The frugal AI benchmark rewards model engineering decisions that rarely surface in accuracy-only benchmarks:
Architecture selection. Choosing a backbone designed for efficiency — lightweight CNNs, compact transformers, MobileNet-class architectures — rather than defaulting to the largest available pretrained model. The FLOPS gap between architectures is often larger than the accuracy gap.
Quantisation. Post-training quantisation (INT8, FP16) reduces inference cost with limited accuracy degradation when applied carefully. The leaderboard makes this tradeoff visible across all submissions simultaneously.
Pruning. Structured pruning removes redundant capacity from overparameterised models. On a narrow vertical task, a pruned specialist consistently outperforms a dense generalist at a fraction of the compute.
Knowledge distillation. Training a smaller student model against a larger teacher recovers significant accuracy while maintaining the efficiency profile of the student architecture. Distilled models consistently appear near the top of efficiency-weighted leaderboards.

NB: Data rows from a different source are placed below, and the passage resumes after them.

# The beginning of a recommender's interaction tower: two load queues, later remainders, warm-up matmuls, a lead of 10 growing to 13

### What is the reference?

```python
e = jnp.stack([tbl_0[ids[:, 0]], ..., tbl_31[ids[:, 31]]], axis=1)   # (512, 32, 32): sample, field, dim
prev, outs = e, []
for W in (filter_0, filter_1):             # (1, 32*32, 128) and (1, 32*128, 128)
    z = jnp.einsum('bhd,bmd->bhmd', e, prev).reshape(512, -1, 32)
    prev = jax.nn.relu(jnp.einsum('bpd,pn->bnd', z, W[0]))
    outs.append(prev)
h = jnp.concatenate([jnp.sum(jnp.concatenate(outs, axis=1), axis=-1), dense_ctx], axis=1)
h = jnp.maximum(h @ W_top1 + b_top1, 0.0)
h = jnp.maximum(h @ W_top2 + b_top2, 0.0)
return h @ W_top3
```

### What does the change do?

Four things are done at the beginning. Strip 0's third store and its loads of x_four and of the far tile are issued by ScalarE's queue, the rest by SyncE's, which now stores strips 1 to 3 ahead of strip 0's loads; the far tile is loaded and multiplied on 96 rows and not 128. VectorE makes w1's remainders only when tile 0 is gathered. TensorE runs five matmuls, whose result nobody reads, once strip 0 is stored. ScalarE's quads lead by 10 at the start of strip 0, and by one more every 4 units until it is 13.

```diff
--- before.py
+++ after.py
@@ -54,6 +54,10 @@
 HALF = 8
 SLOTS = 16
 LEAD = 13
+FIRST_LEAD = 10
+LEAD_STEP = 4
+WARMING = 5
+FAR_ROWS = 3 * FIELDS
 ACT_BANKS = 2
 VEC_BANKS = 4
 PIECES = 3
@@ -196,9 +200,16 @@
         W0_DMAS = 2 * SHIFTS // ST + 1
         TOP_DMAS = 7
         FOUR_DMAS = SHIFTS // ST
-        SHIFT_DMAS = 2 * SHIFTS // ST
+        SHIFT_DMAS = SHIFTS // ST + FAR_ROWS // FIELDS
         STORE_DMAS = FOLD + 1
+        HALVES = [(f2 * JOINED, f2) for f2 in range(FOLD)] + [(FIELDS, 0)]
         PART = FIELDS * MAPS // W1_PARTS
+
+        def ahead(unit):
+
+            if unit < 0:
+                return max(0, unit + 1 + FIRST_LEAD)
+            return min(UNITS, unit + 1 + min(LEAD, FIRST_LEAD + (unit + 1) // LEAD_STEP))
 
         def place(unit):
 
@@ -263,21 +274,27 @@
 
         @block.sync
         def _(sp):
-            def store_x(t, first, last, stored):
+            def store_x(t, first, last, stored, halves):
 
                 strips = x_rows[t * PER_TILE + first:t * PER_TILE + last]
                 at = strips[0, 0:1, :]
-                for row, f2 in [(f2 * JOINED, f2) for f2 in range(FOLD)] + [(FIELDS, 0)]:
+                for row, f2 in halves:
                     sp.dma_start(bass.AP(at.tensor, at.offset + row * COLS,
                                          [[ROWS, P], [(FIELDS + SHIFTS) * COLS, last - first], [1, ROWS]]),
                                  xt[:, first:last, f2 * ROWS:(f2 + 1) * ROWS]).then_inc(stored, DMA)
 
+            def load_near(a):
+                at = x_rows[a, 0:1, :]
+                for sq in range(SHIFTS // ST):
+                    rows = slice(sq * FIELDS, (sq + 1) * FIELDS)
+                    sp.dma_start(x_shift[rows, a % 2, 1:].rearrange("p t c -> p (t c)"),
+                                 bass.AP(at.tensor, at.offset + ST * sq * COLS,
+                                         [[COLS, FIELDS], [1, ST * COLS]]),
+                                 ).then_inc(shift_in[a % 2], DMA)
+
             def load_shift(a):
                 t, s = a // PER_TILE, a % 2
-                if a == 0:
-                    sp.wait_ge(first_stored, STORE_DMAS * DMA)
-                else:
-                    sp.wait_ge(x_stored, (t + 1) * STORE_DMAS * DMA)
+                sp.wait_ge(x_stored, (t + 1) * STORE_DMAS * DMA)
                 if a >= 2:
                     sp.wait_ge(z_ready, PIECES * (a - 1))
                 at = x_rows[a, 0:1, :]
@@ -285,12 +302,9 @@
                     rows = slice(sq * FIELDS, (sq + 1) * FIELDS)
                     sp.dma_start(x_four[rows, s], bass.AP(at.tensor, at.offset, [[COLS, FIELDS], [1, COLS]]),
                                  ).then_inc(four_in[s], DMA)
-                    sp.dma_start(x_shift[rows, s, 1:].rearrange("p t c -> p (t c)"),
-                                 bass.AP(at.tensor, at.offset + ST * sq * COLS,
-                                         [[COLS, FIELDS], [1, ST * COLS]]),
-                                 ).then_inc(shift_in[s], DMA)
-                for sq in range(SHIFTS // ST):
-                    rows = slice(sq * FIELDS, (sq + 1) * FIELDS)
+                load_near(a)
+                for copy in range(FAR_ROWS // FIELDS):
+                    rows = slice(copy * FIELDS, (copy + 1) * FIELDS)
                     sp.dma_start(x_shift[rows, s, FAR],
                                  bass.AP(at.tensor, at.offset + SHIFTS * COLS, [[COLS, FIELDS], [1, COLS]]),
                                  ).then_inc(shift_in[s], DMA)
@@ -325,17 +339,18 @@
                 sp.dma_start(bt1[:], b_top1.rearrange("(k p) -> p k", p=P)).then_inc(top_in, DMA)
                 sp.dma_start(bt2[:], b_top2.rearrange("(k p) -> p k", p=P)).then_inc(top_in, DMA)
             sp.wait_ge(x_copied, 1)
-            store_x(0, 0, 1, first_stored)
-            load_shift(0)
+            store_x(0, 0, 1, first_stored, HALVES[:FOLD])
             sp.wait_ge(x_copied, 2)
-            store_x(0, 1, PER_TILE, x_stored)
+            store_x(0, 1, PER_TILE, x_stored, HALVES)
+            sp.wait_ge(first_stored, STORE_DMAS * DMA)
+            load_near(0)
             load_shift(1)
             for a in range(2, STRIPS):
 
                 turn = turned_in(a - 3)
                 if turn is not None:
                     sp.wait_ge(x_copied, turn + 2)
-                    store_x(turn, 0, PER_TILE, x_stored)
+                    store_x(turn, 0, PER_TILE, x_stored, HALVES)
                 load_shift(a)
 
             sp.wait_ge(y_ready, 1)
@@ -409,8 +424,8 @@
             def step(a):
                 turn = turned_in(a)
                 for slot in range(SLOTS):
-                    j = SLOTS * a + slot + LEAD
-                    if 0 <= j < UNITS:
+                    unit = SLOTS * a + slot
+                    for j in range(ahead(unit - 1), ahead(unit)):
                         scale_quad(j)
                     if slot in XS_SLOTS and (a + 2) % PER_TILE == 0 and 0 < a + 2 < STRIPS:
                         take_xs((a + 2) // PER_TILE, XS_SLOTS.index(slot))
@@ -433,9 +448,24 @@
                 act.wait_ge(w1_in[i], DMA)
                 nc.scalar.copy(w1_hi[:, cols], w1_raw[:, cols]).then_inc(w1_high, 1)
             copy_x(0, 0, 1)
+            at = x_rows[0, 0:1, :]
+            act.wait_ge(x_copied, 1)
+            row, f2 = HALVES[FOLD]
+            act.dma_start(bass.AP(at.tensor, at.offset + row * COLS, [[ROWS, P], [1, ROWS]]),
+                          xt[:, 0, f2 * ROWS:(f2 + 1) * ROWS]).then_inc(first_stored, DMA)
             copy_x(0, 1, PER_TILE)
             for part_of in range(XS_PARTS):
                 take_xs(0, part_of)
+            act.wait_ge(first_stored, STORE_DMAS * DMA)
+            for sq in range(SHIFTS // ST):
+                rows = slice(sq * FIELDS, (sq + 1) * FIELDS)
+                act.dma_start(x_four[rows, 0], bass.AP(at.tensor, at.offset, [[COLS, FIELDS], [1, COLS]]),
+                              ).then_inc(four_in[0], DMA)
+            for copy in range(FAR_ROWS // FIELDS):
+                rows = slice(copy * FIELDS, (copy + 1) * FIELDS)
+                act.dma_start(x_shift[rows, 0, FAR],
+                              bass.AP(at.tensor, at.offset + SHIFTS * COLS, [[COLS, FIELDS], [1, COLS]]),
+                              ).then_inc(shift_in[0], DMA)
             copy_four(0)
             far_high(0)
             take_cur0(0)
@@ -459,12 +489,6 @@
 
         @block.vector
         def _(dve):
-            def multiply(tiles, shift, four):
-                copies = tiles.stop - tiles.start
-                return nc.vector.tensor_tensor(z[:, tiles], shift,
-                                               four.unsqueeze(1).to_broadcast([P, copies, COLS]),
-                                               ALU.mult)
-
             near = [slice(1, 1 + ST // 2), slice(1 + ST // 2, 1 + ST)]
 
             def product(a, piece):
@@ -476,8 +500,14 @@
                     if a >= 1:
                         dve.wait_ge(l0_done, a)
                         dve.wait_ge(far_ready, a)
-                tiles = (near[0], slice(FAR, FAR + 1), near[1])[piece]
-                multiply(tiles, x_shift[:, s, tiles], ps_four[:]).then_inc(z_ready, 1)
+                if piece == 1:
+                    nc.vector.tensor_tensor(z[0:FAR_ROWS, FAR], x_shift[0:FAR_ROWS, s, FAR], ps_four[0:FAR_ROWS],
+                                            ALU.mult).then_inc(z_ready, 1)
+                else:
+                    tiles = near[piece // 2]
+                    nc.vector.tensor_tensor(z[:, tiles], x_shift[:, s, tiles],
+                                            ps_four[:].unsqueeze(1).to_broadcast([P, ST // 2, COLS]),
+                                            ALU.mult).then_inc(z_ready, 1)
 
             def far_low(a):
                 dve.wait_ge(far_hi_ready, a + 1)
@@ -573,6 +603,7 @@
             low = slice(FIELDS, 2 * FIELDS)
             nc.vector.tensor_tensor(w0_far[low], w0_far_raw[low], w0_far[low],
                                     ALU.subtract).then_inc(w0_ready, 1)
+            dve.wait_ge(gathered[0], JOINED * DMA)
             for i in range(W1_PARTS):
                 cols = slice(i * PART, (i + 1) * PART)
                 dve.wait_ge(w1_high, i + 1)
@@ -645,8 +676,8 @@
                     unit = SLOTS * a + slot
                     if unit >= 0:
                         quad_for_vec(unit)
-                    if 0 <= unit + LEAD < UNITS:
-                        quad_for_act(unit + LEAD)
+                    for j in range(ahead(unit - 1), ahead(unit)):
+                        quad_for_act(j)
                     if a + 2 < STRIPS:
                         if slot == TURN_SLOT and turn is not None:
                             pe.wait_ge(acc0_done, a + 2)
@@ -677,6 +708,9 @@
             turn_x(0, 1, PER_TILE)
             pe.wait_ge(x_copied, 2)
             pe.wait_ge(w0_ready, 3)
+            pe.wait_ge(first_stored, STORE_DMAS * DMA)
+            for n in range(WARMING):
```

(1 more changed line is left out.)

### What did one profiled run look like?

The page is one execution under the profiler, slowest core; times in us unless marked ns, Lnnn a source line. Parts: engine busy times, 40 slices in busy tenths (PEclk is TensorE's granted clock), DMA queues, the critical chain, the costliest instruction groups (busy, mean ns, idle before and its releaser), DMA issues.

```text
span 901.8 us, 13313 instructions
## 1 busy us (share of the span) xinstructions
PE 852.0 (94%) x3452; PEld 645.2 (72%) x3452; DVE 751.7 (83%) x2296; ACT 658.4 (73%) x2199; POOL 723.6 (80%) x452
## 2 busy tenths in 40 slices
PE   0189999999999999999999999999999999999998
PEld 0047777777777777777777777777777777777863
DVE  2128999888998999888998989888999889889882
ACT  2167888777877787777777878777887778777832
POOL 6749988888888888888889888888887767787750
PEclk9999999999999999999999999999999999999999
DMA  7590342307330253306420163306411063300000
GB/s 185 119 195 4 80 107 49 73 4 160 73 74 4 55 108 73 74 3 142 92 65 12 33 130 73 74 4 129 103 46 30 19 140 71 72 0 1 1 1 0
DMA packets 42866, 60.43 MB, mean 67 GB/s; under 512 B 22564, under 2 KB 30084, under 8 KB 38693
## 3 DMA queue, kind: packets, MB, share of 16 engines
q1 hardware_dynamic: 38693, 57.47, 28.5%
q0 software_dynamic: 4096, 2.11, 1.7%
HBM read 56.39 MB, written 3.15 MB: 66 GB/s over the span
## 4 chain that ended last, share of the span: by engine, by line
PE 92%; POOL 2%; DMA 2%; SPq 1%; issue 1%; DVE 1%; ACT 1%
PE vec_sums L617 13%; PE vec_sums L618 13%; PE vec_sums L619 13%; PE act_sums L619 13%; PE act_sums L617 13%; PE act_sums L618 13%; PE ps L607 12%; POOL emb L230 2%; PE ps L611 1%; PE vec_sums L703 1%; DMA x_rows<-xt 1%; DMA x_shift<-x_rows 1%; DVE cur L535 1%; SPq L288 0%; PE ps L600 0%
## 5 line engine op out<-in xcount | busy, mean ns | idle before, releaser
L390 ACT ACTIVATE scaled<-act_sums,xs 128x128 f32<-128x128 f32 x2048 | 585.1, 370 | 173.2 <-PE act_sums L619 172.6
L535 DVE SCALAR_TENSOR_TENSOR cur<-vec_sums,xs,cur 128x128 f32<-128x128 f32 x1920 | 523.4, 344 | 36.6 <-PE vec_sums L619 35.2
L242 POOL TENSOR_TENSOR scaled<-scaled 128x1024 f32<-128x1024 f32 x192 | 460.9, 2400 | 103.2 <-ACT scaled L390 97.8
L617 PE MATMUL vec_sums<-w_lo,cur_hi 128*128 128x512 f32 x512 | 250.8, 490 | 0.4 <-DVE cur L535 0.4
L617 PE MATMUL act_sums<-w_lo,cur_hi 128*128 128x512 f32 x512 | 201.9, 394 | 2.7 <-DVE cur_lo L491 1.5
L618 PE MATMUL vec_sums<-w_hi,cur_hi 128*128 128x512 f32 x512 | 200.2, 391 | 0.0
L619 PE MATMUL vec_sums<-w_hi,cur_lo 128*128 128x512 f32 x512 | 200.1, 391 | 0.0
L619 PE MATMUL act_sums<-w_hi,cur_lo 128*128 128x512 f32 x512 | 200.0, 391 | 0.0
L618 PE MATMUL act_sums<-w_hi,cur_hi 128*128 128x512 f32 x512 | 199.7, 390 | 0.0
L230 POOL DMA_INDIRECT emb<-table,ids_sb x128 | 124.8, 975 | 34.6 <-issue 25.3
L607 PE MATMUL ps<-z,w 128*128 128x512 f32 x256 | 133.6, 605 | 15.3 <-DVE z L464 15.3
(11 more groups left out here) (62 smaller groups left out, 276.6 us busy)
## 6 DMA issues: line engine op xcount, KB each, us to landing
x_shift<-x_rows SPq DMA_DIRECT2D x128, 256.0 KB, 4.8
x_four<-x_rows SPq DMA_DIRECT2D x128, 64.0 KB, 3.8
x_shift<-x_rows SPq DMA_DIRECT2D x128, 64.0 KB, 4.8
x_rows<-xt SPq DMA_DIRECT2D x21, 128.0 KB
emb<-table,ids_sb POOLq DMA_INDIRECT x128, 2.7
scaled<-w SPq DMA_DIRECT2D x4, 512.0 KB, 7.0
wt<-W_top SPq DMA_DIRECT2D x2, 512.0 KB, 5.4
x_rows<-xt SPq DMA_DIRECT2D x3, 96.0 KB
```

Task-specific fine-tuning. General-purpose pretrained models carry representational capacity that a narrow vertical task does not need. Fine-tuning a compact model on domain-specific data frequently outperforms a large general model — at a fraction of the inference cost.
Builders submit code to the tracebloc workspace via the training and fine-tuning tab. The submitted code executes inside the workspace on the benchmark dataset. Training, inference, FLOPS measurement, gCO2e calculation, and scoring all happen within the infrastructure. No data is transferred outside it.
After evaluation completes, results are published automatically to the leaderboard. You can resubmit updated code to improve your position at any time. Submission format requirements, environment specifications, and framework compatibility are documented in the training tab.
The leaderboard is live and updates with each completed submission. Current rankings, accuracy scores, FLOPS measurements, gCO2e values, and composite efficiency scores are available on the leaderboard tab. The leaderboard displays the full accuracy-efficiency frontier across all submissions — so every builder can see not just their position but where their model sits on the tradeoff curve relative to the field.
The gCO2e estimates displayed on the leaderboard are computed from FLOPS measurements using a standard energy-to-carbon conversion methodology. These figures are indicative of relative carbon cost across model architectures rather than precise measurements of actual energy consumption, which varies by hardware, data centre location, and energy mix. They are intended to make efficiency tradeoffs visible and comparable within this benchmarking context and should not be used as certified carbon figures for regulatory or ESG reporting purposes.